Tonio sonrió. Quería ver a su padre. Pero ya en un par de ocasiones el
signore
Lemmo le había comunicado que aquello era prácticamente imposible. Los aposentos de su padre recibían la visita de un sinnúmero de personas. Tonio sabía que algunos de aquellos hombres eran abogados, otros, viejos amigos. No le gustaba lo que estaba pasando.

¿Qué le había hecho creer que aquella larga noche de confidencias iniciaría una nueva etapa de frecuentes conversaciones? Su padre seguía tan entregado a la política como siempre. Y si aquel tobillo no llegaba a sanar y no podía salir a su antojo, la política tenía que acudir a él. Eso era lo que, según todos los indicios, estaba ocurriendo.

Alessandro, sin embargo, le reservaba una sorpresa.

—¿Has estado alguna vez en la villa Lisani, cerca de Padua? —le preguntó.

Tonio contuvo el aliento.

—Bien, recoge tus cosas. Y si no tienes ropa de montar, dile a Giuseppe que traiga al sastre. Tu padre quiere que pases allí todo el verano y tu prima estará encantada de acogerte en su casa. Pero, Tonio —prosiguió, pues había abandonado hacía tiempo el tratamiento formal a instancias del propio muchacho—, piensa en algunas preguntas que formular a tus preceptores. No se sienten necesarios, temen que los despidan. Por supuesto, no va a ser así. Nos acompañarán. Ahora bien, tienes que hacerles sentir imprescindibles, ¿entiendes?

—¡Vamos a la villa Lisani! —Tonio dio un salto y le echó los brazos al cuello.

Alessandro tuvo que retroceder, aunque sus grandes manos lánguidas se movieron suavemente sobre el cabello de Tonio, apartándoselo de la frente.

—No se lo digas a nadie —susurró—, pero estoy tan entusiasmado como tú.

17

Después de que se le curaran los cortes de las muñecas, Guido decidió quedarse en el conservatorio donde había crecido, dedicándose a enseñar con un rigor que pocos de sus discípulos podían soportar. Tenía talento, pero no compasión.
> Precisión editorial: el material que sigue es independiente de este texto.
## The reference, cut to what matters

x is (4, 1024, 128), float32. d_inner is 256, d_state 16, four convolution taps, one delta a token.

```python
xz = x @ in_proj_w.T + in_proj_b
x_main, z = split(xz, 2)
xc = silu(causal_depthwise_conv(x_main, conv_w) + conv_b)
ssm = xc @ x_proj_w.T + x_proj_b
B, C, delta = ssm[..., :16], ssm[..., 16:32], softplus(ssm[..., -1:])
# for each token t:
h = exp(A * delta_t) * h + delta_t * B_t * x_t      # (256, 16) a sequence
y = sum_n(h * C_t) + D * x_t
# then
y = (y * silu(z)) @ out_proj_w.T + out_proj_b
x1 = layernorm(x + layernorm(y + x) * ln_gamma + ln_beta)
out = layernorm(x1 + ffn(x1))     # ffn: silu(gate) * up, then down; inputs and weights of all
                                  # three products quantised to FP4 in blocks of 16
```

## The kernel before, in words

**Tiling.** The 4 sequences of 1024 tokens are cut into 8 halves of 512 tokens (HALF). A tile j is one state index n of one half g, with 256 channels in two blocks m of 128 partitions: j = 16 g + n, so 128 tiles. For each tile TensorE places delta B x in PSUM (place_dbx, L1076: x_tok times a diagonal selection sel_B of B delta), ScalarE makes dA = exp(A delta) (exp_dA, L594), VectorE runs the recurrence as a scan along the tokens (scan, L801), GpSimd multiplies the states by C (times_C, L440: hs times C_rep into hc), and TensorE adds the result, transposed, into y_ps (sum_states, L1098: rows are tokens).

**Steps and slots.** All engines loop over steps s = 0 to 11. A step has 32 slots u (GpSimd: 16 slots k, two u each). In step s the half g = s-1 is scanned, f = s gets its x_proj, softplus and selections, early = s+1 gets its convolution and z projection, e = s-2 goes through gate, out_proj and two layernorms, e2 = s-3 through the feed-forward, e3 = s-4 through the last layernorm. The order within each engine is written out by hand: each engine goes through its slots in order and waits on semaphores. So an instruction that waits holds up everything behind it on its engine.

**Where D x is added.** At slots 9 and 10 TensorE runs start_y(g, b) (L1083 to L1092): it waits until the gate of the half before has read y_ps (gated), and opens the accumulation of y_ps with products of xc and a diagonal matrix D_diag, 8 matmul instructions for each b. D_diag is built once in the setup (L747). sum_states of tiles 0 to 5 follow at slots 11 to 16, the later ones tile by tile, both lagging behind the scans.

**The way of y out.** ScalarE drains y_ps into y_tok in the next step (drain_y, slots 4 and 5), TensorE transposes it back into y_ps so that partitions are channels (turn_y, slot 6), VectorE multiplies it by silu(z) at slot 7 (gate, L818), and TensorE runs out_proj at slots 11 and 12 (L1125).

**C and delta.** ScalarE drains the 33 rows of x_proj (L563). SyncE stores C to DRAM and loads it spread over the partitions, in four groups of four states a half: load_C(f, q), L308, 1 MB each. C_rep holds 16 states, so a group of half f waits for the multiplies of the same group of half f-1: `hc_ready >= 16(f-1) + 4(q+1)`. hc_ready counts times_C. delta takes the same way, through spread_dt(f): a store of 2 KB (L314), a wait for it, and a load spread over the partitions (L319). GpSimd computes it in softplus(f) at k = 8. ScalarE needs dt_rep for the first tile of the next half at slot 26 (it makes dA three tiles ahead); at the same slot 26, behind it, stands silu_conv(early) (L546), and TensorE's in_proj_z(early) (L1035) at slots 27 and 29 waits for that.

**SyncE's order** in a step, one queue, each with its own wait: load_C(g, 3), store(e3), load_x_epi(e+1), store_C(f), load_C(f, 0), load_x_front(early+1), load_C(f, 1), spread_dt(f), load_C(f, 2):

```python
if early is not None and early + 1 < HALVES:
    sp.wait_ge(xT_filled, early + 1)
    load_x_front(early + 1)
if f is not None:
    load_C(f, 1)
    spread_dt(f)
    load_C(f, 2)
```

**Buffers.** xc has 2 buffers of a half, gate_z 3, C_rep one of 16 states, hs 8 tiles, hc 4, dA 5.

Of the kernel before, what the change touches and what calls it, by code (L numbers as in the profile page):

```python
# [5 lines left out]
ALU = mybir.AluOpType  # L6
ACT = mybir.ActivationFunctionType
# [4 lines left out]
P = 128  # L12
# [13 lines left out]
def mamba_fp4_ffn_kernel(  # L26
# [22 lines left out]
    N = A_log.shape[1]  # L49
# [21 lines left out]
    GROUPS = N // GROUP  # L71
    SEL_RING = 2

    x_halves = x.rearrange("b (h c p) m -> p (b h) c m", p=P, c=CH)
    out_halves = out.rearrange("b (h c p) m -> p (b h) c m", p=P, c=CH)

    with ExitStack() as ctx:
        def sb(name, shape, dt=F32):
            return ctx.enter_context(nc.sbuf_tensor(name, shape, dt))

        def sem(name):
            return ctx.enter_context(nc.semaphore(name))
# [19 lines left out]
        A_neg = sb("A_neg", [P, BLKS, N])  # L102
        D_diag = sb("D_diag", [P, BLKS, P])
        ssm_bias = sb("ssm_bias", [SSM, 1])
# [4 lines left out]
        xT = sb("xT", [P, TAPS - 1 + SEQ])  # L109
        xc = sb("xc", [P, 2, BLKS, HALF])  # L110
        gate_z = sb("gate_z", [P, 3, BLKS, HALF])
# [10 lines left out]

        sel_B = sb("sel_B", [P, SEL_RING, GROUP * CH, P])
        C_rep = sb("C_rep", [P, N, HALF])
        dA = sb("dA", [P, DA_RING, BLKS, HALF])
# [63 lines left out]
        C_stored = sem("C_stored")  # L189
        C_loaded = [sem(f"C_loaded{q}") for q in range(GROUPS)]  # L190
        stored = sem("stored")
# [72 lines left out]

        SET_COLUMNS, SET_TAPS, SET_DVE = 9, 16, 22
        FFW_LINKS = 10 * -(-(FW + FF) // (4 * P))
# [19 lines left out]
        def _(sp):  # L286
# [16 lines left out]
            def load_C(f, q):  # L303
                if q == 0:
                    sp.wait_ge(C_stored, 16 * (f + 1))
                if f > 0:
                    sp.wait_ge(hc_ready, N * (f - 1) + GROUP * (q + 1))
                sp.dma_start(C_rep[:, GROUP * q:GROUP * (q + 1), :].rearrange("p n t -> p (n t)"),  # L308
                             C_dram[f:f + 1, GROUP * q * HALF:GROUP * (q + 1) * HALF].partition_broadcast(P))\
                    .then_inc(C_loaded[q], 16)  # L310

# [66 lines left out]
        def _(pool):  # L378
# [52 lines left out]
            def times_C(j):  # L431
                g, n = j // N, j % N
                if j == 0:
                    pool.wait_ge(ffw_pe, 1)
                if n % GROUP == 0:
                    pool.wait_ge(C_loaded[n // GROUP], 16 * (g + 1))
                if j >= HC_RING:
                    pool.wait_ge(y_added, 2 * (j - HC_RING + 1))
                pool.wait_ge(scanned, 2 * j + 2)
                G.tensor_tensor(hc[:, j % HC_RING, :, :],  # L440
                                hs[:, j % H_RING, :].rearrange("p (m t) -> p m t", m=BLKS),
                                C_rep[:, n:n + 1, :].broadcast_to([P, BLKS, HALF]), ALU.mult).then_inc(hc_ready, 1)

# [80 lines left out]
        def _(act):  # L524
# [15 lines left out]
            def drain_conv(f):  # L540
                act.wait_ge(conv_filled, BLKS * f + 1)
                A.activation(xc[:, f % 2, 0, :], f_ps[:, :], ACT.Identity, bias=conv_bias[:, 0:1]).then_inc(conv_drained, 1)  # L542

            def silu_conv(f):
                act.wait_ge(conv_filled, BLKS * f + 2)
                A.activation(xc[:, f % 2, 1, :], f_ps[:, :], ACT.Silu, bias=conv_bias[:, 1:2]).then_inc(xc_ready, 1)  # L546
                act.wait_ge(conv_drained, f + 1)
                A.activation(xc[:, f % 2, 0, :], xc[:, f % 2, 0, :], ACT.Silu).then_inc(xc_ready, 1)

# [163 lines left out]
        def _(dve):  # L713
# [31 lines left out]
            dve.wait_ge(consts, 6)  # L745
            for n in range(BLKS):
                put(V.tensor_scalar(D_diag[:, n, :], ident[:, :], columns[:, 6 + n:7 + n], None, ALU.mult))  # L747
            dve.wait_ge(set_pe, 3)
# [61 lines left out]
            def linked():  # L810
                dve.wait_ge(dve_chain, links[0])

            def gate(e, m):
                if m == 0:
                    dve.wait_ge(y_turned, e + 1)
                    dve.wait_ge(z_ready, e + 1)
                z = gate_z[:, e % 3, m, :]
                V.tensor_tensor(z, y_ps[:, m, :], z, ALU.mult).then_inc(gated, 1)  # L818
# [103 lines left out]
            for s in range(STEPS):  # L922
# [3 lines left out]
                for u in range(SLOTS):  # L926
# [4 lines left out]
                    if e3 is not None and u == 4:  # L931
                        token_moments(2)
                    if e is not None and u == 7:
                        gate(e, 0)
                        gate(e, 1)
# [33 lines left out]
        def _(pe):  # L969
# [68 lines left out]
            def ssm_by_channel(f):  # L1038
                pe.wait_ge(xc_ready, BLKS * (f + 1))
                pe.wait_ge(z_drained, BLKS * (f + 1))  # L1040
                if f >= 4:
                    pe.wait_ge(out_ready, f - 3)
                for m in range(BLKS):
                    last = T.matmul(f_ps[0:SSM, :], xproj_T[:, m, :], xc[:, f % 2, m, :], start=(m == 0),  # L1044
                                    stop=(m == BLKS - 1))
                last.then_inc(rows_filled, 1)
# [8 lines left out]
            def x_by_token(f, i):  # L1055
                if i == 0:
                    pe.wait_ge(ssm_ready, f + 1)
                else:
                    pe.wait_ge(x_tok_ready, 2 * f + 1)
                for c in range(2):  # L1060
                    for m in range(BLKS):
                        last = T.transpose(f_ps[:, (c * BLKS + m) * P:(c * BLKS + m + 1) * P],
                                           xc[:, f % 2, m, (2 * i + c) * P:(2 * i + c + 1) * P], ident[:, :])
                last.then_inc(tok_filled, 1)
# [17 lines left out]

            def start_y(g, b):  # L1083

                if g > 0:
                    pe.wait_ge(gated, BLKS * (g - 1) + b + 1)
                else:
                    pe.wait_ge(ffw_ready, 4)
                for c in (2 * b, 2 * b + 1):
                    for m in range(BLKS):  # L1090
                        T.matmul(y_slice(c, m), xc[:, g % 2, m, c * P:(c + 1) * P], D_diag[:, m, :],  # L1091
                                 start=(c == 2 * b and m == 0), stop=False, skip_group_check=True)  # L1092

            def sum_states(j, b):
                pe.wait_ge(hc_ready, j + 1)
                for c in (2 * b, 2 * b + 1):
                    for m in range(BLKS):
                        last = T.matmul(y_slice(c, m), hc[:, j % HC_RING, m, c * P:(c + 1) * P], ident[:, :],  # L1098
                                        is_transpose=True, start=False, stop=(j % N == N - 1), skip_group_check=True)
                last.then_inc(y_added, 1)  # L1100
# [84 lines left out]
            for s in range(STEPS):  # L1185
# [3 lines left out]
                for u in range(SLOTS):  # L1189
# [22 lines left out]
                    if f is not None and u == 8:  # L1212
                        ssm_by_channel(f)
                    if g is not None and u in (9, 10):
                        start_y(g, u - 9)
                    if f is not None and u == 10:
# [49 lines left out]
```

A los veinte años, había formado a varios alumnos excelentes que fueron a cantar a la Capilla Sixtina.

Eran
castrati
cuyas voces, sin el celo y el instinto de Guido, tal vez no hubieran llegado a nada. Por más agradecidos que se sintieran por la preparación que los había encumbrado, estaban aterrorizados por el nuevo maestro y se alegraban de abandonarlo.

En realidad, todos los estudiantes de Guido lo habían odiado en alguna ocasión.

En cambio, los maestros del conservatorio lo adoraban.

Si humanamente era posible crear una voz en alguien a quien Dios no se la hubiera dado, Guido era el único capaz de conseguirlo. Una y otra vez presenciaban asombrados cómo infundía maestría musical en alumnos que carecían de originalidad y talento.

A él enviaban los más torpes y aquellos pobres niños a quienes se había castrado mucho antes de que sus voces demostrasen alguna facultad.

Guido los convertía en sopranos aceptables, competentes y bien entrenados.

Sin embargo Guido odiaba a esos alumnos. No experimentaba ninguna satisfacción en sus pequeños avances. Según su entender, la música era mucho más valiosa que él mismo, por lo que desconocía el orgullo.

El dolor y la monotonía de su vida lo sumergían más profundamente en la composición, la cual había abandonado todos los años en que había soñado convertirse en cantante, mientras otros continuaron y habían visto ya interpretados sus oratorios e incluso sus óperas.